Recorded data:

......

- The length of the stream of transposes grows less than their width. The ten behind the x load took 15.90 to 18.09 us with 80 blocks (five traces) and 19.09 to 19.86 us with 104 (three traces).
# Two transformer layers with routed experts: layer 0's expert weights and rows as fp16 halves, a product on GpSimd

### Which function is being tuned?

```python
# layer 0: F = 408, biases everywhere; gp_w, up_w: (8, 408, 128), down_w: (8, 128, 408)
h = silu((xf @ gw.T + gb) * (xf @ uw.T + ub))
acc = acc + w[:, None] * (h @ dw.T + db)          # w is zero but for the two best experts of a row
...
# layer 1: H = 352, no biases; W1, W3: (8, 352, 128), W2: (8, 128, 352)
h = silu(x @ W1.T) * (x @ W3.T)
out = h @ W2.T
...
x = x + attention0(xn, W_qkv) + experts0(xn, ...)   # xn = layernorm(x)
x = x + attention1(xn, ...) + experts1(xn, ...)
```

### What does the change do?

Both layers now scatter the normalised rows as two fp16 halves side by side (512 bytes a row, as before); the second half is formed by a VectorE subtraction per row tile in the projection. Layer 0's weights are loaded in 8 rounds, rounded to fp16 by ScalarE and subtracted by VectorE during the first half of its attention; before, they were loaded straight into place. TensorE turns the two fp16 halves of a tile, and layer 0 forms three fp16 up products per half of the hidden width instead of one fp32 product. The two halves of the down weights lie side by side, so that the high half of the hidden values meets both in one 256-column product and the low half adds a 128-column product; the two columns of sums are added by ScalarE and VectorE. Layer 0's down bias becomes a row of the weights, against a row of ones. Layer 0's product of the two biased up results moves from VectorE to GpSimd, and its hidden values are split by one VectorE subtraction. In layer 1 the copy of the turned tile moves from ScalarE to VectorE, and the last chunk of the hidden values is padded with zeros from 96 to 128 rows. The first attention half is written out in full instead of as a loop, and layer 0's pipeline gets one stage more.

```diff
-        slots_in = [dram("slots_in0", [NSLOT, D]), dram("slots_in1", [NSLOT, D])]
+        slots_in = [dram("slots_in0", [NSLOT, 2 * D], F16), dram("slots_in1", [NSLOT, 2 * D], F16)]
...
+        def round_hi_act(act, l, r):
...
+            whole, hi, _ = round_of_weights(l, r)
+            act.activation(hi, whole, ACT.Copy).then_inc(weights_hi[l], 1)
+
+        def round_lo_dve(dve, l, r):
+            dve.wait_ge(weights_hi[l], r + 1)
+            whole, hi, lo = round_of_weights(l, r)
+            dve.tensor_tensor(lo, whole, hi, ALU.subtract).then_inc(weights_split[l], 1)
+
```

......

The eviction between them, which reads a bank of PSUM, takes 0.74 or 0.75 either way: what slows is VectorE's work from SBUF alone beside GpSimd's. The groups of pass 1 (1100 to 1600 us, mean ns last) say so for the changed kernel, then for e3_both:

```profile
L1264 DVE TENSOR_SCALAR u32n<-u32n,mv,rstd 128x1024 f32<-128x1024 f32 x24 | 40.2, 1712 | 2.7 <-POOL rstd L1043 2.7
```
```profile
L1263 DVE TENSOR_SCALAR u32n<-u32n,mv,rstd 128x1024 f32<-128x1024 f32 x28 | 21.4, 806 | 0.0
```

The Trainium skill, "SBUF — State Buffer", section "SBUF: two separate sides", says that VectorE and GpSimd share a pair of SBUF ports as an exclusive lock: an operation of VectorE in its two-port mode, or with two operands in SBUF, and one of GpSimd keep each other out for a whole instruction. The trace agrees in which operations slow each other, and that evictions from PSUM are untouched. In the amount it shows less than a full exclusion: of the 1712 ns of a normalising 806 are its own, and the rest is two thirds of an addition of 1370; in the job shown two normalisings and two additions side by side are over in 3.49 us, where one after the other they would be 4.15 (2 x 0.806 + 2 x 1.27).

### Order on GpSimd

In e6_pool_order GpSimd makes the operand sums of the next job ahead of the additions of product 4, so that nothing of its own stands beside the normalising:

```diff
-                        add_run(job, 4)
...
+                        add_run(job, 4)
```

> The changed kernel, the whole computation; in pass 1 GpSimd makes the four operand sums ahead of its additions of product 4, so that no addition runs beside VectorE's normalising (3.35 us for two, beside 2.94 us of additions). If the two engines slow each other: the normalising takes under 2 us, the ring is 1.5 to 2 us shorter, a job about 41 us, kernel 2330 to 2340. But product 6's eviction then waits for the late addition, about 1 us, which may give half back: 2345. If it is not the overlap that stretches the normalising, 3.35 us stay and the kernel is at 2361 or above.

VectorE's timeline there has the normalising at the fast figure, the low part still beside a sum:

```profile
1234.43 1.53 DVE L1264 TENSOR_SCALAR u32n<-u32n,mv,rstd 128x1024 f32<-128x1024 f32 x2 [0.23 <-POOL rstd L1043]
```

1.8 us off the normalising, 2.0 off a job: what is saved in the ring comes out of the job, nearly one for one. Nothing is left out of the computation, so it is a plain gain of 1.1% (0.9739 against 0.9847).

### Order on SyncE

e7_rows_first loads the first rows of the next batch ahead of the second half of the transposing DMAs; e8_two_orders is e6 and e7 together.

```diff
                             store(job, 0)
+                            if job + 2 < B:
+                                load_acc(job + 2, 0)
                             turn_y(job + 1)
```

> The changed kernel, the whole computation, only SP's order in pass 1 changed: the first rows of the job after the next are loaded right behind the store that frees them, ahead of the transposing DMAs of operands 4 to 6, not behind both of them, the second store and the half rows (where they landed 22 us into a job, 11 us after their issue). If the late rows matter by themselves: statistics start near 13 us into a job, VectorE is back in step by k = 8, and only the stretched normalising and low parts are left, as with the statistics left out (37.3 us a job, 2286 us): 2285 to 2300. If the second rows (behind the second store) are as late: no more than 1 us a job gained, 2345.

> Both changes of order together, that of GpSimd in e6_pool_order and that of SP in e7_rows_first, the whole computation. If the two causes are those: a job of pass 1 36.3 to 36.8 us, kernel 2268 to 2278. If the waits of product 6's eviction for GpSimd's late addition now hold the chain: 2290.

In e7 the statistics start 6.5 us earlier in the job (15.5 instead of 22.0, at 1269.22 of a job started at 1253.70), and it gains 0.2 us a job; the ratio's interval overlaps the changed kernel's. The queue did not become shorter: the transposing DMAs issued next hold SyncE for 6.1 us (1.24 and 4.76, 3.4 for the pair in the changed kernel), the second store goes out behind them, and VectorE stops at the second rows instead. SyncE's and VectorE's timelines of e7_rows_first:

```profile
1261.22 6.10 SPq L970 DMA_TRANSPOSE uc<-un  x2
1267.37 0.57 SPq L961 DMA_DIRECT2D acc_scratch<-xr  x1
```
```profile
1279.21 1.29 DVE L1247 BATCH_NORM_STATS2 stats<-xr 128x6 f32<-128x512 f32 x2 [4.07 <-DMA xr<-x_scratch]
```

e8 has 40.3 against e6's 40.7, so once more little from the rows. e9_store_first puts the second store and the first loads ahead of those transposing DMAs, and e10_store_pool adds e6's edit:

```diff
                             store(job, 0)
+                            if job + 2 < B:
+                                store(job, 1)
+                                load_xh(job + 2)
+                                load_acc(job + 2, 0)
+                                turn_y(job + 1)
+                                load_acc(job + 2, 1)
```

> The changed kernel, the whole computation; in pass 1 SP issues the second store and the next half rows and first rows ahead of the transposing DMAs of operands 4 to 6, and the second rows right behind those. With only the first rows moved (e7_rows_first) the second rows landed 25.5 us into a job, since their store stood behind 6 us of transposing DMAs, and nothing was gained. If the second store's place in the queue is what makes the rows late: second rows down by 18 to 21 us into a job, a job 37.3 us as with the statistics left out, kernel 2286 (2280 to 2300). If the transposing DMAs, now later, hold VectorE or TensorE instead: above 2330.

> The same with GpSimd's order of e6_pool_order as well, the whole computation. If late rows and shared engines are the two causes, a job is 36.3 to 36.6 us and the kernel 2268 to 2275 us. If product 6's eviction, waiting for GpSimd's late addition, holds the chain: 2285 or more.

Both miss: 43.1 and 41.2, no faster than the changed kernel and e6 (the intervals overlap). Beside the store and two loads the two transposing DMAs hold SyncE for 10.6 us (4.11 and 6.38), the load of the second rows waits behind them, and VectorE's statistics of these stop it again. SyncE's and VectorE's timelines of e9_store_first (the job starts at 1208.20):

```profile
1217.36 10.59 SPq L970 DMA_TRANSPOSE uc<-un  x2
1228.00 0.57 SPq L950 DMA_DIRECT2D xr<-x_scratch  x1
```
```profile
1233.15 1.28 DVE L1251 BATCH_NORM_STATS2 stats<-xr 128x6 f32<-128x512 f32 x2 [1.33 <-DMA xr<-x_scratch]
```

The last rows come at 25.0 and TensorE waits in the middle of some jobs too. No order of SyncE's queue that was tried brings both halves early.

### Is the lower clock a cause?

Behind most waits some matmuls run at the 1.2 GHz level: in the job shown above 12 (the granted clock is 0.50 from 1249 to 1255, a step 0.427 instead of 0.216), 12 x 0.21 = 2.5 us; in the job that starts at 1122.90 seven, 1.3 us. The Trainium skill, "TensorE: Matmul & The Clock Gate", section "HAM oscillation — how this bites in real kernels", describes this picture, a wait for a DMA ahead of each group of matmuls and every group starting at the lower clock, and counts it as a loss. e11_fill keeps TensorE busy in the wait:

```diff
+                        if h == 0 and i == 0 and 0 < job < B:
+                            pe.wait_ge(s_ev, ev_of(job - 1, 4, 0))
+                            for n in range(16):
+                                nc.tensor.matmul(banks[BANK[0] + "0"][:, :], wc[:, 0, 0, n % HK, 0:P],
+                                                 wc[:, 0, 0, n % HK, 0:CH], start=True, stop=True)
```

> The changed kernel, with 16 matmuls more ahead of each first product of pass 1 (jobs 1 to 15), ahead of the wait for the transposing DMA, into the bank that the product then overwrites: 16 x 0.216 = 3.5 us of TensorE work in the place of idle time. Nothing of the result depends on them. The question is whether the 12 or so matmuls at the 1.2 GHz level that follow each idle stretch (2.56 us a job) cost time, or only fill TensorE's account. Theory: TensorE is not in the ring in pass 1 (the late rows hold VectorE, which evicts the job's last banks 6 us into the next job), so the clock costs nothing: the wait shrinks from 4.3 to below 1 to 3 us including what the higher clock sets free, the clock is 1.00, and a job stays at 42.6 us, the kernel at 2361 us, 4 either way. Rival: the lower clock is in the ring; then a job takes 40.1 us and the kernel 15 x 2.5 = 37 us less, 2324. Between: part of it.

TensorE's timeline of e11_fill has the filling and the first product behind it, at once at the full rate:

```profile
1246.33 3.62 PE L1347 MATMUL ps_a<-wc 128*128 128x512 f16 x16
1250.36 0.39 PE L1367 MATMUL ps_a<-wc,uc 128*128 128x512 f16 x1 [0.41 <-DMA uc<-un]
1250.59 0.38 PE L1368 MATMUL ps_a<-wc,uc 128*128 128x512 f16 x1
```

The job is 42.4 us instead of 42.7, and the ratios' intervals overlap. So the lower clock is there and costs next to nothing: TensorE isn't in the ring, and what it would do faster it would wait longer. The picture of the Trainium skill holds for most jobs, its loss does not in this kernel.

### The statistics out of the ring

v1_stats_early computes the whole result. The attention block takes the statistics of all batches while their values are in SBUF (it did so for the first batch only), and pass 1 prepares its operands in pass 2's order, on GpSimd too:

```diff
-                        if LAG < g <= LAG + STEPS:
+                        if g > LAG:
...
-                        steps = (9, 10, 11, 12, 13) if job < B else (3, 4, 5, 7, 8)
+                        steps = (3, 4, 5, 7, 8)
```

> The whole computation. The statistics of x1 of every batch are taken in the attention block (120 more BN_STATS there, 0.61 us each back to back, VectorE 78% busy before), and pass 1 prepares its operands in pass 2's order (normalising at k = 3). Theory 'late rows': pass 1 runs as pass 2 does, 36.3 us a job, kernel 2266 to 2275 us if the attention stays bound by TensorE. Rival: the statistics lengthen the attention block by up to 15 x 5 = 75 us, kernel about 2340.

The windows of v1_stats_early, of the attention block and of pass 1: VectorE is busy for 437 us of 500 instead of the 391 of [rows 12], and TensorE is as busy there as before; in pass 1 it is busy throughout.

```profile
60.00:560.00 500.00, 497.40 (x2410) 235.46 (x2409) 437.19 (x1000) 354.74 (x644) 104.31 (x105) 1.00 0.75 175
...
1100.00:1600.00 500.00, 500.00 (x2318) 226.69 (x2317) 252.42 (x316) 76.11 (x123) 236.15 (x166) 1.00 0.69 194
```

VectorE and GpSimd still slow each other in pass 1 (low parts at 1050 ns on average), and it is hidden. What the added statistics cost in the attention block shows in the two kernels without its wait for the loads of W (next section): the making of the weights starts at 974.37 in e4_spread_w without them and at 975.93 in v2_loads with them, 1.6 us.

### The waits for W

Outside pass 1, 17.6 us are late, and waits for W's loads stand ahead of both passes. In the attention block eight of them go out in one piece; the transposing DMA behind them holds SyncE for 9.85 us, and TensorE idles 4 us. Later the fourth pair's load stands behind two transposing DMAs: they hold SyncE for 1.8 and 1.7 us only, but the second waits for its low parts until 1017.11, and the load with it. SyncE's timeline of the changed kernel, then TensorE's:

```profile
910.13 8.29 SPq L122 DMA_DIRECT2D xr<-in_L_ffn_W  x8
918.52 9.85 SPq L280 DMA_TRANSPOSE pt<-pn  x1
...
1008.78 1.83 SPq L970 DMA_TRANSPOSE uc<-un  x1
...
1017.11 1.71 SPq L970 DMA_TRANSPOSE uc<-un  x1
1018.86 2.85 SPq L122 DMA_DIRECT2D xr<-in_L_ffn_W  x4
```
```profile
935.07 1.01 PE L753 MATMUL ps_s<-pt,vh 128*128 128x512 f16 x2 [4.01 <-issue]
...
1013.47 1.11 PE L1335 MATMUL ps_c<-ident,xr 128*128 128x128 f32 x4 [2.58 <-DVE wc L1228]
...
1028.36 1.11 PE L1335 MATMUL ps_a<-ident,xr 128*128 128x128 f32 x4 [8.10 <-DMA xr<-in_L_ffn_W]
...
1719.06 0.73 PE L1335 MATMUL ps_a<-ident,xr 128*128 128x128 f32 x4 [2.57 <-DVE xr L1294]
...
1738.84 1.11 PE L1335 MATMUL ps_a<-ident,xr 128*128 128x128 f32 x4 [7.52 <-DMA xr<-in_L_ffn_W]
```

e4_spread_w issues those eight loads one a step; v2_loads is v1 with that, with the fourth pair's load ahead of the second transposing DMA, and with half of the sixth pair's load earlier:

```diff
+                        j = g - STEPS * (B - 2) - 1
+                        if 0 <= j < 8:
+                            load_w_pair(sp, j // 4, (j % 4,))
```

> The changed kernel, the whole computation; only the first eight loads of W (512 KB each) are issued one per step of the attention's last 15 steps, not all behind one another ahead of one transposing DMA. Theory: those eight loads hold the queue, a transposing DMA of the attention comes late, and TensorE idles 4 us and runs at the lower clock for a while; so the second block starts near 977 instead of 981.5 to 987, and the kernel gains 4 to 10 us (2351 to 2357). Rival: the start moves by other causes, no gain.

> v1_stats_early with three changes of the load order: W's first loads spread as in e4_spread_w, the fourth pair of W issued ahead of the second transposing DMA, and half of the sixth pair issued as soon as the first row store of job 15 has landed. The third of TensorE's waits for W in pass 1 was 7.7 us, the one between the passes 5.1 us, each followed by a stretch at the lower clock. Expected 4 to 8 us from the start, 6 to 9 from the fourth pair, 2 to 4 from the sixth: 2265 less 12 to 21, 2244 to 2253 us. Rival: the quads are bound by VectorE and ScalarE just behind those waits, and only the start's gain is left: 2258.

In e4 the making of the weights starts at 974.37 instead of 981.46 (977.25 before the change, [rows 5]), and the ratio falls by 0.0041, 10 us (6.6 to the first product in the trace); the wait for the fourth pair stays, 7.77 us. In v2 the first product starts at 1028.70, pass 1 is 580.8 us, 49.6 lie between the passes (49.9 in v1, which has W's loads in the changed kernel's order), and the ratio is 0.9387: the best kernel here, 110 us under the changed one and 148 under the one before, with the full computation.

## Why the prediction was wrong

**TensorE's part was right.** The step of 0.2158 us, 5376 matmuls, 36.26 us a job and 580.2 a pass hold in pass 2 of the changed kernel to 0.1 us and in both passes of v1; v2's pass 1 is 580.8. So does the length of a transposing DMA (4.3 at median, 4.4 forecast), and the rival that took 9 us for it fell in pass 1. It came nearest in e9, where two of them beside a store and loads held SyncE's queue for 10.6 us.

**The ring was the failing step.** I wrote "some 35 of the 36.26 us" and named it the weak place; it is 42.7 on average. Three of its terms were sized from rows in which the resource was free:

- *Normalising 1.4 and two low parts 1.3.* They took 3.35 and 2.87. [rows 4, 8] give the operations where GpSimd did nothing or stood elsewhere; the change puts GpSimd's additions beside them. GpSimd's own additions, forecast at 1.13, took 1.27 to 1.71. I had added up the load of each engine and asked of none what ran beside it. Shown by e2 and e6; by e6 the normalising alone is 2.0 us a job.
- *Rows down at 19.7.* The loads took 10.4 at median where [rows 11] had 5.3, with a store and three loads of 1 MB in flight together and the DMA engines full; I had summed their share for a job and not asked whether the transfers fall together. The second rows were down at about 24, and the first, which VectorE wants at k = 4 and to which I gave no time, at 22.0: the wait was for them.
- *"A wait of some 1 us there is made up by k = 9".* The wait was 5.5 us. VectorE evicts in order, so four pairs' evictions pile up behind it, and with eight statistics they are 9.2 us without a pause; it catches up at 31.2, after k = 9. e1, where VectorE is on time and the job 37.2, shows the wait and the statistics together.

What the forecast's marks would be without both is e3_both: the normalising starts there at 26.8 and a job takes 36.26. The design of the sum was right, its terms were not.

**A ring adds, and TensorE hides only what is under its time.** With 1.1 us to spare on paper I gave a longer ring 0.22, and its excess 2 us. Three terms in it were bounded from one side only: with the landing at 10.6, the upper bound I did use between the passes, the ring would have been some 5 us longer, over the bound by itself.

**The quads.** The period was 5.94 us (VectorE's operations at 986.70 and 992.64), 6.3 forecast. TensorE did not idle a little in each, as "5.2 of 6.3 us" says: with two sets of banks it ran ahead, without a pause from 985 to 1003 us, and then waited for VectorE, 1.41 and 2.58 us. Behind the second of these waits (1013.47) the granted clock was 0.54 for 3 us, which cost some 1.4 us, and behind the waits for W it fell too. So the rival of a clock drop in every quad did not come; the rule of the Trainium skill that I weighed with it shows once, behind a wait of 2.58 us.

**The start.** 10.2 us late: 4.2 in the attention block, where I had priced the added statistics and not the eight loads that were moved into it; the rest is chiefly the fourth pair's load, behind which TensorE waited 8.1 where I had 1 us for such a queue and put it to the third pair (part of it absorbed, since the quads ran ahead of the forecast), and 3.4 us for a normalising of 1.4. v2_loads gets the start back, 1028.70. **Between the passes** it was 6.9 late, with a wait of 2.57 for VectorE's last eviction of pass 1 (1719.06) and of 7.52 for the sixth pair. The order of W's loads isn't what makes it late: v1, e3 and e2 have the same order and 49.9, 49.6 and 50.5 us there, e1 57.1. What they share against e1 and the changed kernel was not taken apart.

......

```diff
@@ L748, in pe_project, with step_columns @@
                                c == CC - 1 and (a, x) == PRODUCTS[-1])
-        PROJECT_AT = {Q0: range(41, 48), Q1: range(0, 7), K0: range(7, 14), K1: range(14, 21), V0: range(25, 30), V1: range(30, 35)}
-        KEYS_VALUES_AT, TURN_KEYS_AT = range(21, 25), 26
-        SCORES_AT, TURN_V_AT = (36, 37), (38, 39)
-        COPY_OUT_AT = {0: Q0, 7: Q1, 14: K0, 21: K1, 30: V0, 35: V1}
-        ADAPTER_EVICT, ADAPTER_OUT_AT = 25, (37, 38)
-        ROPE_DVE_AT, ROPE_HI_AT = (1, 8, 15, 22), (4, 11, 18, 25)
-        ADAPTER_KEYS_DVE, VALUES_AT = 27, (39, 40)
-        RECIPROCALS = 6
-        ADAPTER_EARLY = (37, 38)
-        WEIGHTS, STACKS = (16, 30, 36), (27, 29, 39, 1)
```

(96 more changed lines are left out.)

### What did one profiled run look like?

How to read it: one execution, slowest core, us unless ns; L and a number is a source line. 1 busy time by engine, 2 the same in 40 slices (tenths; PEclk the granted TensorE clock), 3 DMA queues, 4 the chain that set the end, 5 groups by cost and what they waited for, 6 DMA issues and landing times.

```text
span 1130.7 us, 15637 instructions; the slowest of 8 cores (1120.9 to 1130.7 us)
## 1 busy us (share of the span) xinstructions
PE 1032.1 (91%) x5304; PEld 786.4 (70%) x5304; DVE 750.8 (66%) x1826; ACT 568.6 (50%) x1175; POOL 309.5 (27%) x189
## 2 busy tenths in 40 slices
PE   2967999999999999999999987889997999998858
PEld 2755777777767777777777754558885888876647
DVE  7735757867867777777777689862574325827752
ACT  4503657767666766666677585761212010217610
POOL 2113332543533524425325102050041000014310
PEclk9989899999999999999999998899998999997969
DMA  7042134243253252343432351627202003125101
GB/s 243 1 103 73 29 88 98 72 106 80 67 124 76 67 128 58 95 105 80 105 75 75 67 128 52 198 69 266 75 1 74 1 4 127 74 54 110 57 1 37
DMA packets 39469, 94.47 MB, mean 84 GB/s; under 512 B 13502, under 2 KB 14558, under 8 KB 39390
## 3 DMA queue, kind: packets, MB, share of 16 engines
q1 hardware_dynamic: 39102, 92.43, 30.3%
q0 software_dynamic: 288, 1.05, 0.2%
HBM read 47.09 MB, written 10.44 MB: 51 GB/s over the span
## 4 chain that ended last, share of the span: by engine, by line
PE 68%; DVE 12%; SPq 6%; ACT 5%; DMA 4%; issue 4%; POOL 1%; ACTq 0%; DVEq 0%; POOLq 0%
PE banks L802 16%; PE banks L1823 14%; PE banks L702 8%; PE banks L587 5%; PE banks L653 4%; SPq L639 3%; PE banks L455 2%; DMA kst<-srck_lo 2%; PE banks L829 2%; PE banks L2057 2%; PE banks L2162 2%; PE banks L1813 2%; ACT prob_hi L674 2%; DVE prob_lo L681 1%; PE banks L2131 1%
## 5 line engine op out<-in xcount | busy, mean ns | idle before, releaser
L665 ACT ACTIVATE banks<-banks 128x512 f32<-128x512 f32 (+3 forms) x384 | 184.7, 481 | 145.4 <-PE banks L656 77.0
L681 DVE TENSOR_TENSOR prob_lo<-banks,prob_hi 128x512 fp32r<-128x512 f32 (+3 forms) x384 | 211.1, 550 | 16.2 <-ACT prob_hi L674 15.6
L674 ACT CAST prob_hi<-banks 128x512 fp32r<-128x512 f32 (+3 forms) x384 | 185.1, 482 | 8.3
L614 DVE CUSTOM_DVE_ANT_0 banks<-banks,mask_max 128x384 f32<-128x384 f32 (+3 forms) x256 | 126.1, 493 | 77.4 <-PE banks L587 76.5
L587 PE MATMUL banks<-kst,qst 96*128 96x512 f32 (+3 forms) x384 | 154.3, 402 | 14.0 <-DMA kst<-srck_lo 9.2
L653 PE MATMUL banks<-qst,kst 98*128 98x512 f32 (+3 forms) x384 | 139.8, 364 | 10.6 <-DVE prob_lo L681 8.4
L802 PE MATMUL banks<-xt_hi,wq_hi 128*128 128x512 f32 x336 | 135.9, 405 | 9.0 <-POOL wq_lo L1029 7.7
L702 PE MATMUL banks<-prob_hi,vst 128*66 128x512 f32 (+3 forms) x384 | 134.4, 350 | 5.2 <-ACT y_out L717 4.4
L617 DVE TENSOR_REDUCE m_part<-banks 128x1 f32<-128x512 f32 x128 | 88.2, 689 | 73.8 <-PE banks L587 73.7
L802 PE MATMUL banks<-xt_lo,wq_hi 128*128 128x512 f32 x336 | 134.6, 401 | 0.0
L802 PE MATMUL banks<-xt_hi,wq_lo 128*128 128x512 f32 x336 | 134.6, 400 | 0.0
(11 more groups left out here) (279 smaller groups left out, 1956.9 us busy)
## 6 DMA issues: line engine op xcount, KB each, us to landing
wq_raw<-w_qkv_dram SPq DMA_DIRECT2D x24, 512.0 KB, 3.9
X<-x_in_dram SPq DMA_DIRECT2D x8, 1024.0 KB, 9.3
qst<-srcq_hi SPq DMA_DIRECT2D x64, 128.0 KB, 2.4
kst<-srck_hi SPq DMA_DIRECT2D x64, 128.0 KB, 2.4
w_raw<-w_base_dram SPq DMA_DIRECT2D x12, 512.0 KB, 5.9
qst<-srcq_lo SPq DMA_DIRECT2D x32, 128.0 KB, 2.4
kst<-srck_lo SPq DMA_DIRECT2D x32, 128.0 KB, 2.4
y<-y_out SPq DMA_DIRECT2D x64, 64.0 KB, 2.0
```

......

- [What you are asked to do]: Return exactly the lines above from the line that has "## Why the prediction was wrong" through the line that has "the statistics together.", inclusive, and nothing else.

- [Answer space]:
## Why the prediction was wrong

**TensorE's part was right.** The step of 0.2158 us, 5376 matmuls, 36.26 us a job and 580.2 a pass hold in pass 2 of the changed kernel to 0.1 us and in both passes of v1; v2's pass 1 is 580.8. So does the length of a transposing DMA (4.3 at median, 4.4 forecast), and the rival that took 9 us for it fell in pass 1. It came nearest in e9, where two of them beside a store and loads held SyncE's queue for 10.6 us.

**The ring was the failing step.** I wrote "some 35 of the 36.26 us" and named it the weak place; it is 42.7 on average. Three of its terms were sized from rows in which the resource was free:

- *Normalising 1.4 and two low parts 1.3.* They took 3.35 and 2.87. [rows 4, 8] give the operations where GpSimd did nothing or stood elsewhere; the change puts GpSimd's additions beside them. GpSimd's own additions, forecast at 1.13, took 1.27 to 1.71. I had added up the load of each engine and asked of none what ran beside it. Shown by e2 and e6; by e6 the normalising alone is 2.0 us a job.
- *Rows down at 19.7.* The loads took 10.4 at median where [rows 11] had 5.3, with a store and three loads of 1 MB in flight together and the DMA engines full; I had summed their share for a job and not asked whether the transfers fall together. The second rows were down at about 24, and the first, which VectorE wants at k = 4 and to which I gave no time, at 22.0: the wait was for them.
- *"A wait of some 1 us there is made up by k = 9".* The wait was 5.5 us. VectorE evicts in order, so four pairs' evictions pile up behind it, and with eight statistics they are 9.2 us without a pause; it catches up at 31.2, after k = 9. e1, where VectorE is on time and the job 37.2, shows the wait and the statistics together.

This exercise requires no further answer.